– Довольно! – громко проговорил он. – Пусть меня оставят в покое!
Он сварил очень крепкий кофе, чтобы взбодриться, и некоторое время проблуждал между кухней, кабинетом и спальней. Эта незнакомая боль, которая утвердилась в теле, в думах, мешала глубоко дышать, размышлять разумно, она действительно была любовью. Он чувствовал себя готовым на любые ошибки и глупости и был почти горд таким состоянием. Как мог он такое долгое время принимать столько людей в своем кабинете, вести столько дел, выслушивать столько признаний и ничего не понять, остаться глухим к правде? Он лишь пожимал плечами, когда клиент со слезами на глазах восклицал: «Ведь я люблю ее!» Ему хотелось сказать: «Послушайте, вы с вашей любовью заставляете меня смеяться. Ведь это только детская мечта, любовь! Что-то очень красивое, очень чистое, но неуловимое. Спальные дела меня не интересуют. Идиот!»
В восемь часов он все еще был в халате и в домашних туфлях, непричесанный, с чересчур блестящими глазами. Он так ничего и не решил. Звонить Мадлен было невозможно. Она запретила ему это из-за прислуги. К тому же, она просто могла не желать его больше видеть. Возможно, ей тоже было страшно, ей тоже…
Он равнодушно побрился, оделся. А потом вдруг понял, что обязательно должен срочно повидать Гевиньи. Неожиданно ему потребовалась уверенность в том, что по желанию Гевиньи он сможет снова видеться с Мадлен. И сквозь окружающий его плотный туман ему блеснул луч надежды. Он заметил, что через неподнятые занавески пробиваются солнечные лучи. Погасил электричество и впустил в кабинет свет дня. В нем возродилась надежда просто потому, что была чудесная погода и война еще не кончилась. Он вышел, оставил для уборщицы ключ от квартиры под ковриком, приветливо улыбнулся консьержке. Все теперь ему казалось легким, и он готов был смеяться над своими тревогами. Конечно, он не изменился. Он всегда останется подозрительным, меланхоличным, робким. У него никогда не бывало полнокровных дней отдыха, морального равновесия. Вместе с тем, около Мадлен… Он постарался изгнать Мадлен из своих мыслей, чтобы снова не впасть в панику. Париж был залит солнечным светом, и Флавье медленно пошел пешком. К десяти часам он подошел к конторе Гевиньи. Тот только что приехал.

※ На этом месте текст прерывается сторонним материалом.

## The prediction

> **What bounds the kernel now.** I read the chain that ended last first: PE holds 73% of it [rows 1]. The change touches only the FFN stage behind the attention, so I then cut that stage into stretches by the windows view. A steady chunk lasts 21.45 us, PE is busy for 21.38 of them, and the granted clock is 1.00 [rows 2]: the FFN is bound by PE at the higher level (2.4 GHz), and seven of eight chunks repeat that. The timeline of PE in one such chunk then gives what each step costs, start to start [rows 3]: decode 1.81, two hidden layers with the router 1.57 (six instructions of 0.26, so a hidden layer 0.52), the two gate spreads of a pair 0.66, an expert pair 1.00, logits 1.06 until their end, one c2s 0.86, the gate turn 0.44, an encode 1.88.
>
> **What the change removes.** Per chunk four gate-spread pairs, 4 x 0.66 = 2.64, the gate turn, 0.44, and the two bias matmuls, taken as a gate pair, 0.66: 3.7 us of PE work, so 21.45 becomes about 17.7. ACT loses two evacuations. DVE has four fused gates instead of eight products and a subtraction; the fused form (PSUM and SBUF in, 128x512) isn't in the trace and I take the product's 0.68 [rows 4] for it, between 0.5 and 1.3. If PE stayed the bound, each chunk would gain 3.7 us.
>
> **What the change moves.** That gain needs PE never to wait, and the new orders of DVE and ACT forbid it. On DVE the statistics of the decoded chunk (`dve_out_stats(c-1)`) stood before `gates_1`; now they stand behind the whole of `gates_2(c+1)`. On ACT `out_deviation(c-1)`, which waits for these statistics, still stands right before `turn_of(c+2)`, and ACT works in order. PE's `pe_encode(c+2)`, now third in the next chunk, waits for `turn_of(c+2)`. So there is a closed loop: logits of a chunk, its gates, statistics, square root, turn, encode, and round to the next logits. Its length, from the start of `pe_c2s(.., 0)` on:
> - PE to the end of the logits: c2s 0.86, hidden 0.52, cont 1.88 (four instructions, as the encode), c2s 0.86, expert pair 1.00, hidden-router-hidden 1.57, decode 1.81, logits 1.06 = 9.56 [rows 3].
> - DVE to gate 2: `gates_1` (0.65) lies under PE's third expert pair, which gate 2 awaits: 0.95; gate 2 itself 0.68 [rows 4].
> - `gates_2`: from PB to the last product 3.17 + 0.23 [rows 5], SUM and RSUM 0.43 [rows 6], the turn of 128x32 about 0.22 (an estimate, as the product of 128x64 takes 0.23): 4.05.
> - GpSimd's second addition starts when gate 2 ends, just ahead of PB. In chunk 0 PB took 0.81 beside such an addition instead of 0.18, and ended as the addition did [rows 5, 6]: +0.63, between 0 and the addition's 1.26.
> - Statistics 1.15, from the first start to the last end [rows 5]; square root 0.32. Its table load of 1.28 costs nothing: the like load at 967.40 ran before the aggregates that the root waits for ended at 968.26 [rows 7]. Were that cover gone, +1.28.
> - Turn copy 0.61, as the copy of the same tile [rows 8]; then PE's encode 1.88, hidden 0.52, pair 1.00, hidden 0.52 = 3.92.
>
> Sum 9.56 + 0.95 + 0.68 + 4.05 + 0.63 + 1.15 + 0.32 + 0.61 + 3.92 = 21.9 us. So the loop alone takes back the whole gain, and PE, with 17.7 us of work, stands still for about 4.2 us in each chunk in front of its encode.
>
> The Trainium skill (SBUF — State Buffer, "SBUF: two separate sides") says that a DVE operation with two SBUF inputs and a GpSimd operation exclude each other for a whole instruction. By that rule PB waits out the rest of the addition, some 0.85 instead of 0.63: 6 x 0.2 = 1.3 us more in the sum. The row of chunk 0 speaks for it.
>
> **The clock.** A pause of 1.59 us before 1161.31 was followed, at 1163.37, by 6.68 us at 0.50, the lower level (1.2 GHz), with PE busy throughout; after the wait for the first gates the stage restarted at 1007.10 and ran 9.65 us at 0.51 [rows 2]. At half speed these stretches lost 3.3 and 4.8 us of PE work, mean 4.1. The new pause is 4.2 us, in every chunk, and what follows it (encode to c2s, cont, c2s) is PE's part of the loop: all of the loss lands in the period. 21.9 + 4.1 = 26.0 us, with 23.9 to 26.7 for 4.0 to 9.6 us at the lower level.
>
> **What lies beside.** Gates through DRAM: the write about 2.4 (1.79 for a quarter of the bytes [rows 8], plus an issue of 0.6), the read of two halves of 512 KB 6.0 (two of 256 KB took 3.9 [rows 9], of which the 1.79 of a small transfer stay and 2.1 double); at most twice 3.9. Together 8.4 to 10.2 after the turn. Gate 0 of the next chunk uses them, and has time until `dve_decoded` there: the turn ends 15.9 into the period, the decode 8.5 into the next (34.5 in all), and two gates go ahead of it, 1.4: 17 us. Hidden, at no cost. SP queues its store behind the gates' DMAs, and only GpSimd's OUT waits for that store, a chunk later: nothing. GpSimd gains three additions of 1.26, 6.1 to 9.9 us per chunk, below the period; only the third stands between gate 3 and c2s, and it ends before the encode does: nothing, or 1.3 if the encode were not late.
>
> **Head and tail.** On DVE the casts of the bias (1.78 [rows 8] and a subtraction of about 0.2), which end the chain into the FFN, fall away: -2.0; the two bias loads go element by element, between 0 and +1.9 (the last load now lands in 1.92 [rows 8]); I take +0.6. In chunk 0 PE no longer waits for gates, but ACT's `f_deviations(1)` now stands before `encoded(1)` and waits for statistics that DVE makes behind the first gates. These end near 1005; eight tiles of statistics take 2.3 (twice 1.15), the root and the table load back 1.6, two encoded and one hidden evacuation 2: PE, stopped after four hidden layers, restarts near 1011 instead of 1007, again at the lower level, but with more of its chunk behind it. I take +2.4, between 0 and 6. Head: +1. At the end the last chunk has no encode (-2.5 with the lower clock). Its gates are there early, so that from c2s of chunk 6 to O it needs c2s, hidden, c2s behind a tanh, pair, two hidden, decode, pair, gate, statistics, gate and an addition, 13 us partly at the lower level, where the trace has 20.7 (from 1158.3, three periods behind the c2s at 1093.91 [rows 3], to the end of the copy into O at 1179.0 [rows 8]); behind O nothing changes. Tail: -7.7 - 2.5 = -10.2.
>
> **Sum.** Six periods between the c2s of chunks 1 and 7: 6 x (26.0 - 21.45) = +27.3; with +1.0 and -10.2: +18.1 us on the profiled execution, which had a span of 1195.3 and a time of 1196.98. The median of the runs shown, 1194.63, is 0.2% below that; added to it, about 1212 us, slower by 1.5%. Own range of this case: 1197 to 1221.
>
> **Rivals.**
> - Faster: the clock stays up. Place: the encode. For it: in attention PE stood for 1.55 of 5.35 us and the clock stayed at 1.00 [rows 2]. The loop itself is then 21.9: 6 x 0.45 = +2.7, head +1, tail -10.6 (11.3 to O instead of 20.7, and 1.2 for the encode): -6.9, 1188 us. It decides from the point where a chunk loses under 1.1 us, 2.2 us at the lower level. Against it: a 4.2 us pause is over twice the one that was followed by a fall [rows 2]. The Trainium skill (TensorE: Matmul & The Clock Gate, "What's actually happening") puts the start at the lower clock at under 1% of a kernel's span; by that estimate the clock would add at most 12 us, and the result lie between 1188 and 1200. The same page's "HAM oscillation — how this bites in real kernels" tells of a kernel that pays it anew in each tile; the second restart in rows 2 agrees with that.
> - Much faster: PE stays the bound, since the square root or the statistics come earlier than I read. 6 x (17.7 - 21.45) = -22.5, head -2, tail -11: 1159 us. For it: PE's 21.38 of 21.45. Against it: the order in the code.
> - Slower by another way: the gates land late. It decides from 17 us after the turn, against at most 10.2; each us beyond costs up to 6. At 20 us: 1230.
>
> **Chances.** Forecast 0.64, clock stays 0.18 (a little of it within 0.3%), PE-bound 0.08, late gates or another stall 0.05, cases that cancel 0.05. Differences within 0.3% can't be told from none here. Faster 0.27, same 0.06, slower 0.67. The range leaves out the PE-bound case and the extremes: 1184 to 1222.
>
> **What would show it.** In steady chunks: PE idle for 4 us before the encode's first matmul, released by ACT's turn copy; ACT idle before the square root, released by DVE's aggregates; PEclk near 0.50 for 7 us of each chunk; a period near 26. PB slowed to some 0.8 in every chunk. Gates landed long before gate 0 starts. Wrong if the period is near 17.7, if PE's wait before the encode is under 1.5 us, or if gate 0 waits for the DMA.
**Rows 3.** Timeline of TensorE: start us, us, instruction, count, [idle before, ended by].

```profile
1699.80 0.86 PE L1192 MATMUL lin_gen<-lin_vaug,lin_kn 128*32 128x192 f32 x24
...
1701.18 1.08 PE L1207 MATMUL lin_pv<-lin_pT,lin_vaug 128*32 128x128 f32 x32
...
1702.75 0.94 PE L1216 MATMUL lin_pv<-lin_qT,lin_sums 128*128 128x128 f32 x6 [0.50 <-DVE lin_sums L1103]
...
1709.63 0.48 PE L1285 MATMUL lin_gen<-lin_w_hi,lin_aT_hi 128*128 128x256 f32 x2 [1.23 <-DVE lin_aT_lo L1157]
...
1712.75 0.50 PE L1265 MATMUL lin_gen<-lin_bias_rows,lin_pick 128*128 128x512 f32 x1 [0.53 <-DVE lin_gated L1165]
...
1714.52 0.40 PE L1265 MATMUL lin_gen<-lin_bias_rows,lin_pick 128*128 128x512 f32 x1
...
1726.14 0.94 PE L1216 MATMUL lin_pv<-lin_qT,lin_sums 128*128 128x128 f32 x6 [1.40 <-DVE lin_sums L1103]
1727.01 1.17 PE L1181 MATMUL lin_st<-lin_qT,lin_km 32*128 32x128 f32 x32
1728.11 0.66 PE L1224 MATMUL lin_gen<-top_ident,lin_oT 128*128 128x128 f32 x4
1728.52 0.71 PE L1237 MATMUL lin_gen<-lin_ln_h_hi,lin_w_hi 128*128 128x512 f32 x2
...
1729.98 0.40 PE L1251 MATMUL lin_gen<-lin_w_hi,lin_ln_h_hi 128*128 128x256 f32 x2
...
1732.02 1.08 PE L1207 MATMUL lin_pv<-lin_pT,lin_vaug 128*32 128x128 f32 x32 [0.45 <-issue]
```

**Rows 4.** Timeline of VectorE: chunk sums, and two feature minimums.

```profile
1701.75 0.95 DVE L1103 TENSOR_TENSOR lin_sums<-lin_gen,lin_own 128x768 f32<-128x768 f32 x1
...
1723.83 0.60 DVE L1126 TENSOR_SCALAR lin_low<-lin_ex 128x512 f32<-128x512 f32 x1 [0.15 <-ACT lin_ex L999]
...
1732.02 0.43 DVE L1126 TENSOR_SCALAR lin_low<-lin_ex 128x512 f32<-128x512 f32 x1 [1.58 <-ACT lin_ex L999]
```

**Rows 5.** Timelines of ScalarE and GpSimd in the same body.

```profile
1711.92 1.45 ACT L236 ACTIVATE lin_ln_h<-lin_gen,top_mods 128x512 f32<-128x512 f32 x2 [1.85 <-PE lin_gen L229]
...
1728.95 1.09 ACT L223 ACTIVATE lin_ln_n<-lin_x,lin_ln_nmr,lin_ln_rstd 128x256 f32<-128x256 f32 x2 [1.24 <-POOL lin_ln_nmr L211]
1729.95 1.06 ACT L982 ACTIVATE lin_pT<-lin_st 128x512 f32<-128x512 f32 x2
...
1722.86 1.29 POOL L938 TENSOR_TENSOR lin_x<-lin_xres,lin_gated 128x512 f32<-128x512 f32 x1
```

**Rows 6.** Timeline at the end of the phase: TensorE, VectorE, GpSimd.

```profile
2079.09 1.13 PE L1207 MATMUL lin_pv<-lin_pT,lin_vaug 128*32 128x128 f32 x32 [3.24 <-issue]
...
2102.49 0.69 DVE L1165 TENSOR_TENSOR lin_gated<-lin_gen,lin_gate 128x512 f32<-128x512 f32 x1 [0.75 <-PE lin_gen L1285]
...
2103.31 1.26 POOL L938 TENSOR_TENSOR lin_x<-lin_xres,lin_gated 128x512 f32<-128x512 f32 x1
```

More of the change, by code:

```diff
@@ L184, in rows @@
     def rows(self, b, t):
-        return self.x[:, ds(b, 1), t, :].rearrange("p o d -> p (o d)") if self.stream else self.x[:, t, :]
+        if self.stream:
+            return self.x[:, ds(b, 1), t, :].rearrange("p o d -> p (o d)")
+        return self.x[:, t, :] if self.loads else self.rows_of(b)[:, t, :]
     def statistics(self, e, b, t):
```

– Устраивайся, старина… Я сейчас. Скажу несколько слов своему помощнику…
Гевиньи выглядел усталым. Через несколько лет у него будут мешки под глазами и дряблые морщинистые щеки. Пятидесятилетие его не украсит. Флавье расположился на стуле. Возвращаясь, Гевиньи дружески хлопнул его по плечу.
– Завидую я тебе, знаешь, – сказал он. – Я бы сам с удовольствием все дни тратил на то, чтобы сопровождать красивую женщину, особенно если бы она была моей… А я живу просто как бродяга.
– Она же бросается прямо в глаза!.. Твоя жена сумела описать мне местность, которую никогда не видела, но которую, вероятно, знала Полин Лагерлак… Подожди! Более того… она описывала арены не такими, какие они сейчас, а какими были сто лет назад.
Гевиньи нахмурил брови, пытаясь понять.
– И что же ты думаешь?
– Ничего, – ответил Флавье, – пока ничего… Это было настолько необычно!.. Полин и Мадлен…
– Да брось ты! – оборвал его Гевиньи. – Мы живем в двадцатом веке, и ты не можешь утверждать, что Полин и Мадлен… Признаю, Мадлен много собирала сведений о своей бабушке… Но это ведь можно объяснить. Потому-то я и просил тебя помочь мне. Если бы я мог предвидеть, что ты пойдешь…
– Я предлагал тебе прекратить это занятие.
Флавье почувствовал, как между ними возникла сильная напряженность. Он немного подождал и поднялся.
– Не буду больше отнимать у тебя времени…
Гевиньи покачал головой.
– Сейчас значение имеет только спасение Мадлен. Будет она больная, сумасшедшая, экзальтированная, мне наплевать. Пусть только живет.
– Она сегодня выйдет из дома?
– Нет.
– В таком случае когда же?
– Завтра непременно… А сегодня я последую твоему совету и проведу весь день с ней.